Дни текут счастливо-безмятежные. И все же ни высокий цилиндр, ни идиллия с Урсулой Луайе не преобразили Винсента до конца. Многое еще осталось в нем от того маленького дикаря, каким он когда-то был. Однажды случай свел его с неплохим голландским художником, живущим в Англии – одним из трех братьев Марис, – Тейсом Марисом. Но беседа их не вышла за рамки банальных фраз.
Вот и флирту с Урсулой Луайе пора бы выйти за рамки банальных фраз. Но Винсент долго не отваживался произнести решающие слова. Он был уже доволен и тем, что может любоваться красотой девушки, смотреть на нее, говорить, жить бок о бок с ней, и чувствовал себя счастливым. Он был весь полон своей мечтой, большой мечтой, зародившейся в его сердце. Раздобыть денег, жениться на прелестной Урсуле, иметь детей, собственный домик, цветы, вести спокойную жизнь и вкусить, наконец, счастье, хотя бы каплю счастья, простого, безыскусственного, даруемого миллионам и миллионам людей, раствориться в безликой толпе, в ее добром тепле.

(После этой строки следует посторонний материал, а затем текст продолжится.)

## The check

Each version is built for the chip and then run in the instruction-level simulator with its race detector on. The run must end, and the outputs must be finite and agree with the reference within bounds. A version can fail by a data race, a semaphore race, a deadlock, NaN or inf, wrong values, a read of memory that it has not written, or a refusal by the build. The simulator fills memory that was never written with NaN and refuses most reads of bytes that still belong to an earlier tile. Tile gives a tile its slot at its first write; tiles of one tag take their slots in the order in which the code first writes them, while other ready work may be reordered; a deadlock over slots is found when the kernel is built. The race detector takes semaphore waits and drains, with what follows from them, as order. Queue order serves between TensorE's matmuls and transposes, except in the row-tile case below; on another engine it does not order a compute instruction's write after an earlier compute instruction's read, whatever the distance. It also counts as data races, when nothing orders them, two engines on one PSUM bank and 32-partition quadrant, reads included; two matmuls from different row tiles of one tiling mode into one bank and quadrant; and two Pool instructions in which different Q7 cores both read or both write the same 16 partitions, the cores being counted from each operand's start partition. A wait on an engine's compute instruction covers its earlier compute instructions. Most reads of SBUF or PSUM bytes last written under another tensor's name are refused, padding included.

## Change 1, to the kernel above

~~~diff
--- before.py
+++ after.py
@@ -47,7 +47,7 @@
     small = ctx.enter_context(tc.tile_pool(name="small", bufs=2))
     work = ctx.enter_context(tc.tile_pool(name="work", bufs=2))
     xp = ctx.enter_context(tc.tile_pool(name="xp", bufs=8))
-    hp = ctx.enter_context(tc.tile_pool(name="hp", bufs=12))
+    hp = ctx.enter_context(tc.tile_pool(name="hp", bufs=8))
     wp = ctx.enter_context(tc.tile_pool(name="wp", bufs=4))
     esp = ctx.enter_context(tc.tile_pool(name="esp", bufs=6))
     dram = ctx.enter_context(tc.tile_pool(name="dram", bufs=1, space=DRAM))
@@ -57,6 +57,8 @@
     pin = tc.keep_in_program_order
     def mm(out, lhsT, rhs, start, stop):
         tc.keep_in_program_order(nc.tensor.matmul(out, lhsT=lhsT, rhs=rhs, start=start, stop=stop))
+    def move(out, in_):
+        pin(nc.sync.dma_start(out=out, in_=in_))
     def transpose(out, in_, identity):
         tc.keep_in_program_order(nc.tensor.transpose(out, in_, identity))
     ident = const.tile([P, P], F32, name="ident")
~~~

В июле Винсент получит несколько дней отпуска. Рождество он провел в Англии, значит, в июле он поедет в Хелфоурт, иначе нельзя. Урсула! Счастье так близко, совсем рядом! Урсула! Винсент больше не в силах откладывать объяснение. Он решается. И вот он стоит перед Урсулой. Наконец-то он объяснился, выговорил слова, которые так долго вынашивал в сердце – неделю за неделей, месяц за месяцем. Урсула взглянула на него и разразилась смехом. Нет, это невозможно! Она ведь уже помолвлена. Молодой человек, снимавший комнату в их доме до Винсента, давно просил ее руки, она его невеста. Невозможно! Урсула смеялась. Смеялась, объясняя этому неуклюжему фламандцу с такими забавными провинциальными манерами, как он оплошал. Она смеялась.
Капля счастья! Он не получит своей капли счастья! Винсент настаивал, горячо упрашивал Урсулу. Он не уступит ее! Он требовал, чтобы она расторгла помолвку, чтобы вышла замуж за него, Винсента, так страстно ее любящего. Не может же она так просто оттолкнуть его, словно он отвержен самой судьбой.
Но ответом ему был смех Урсулы. Иронический смех Судьбы.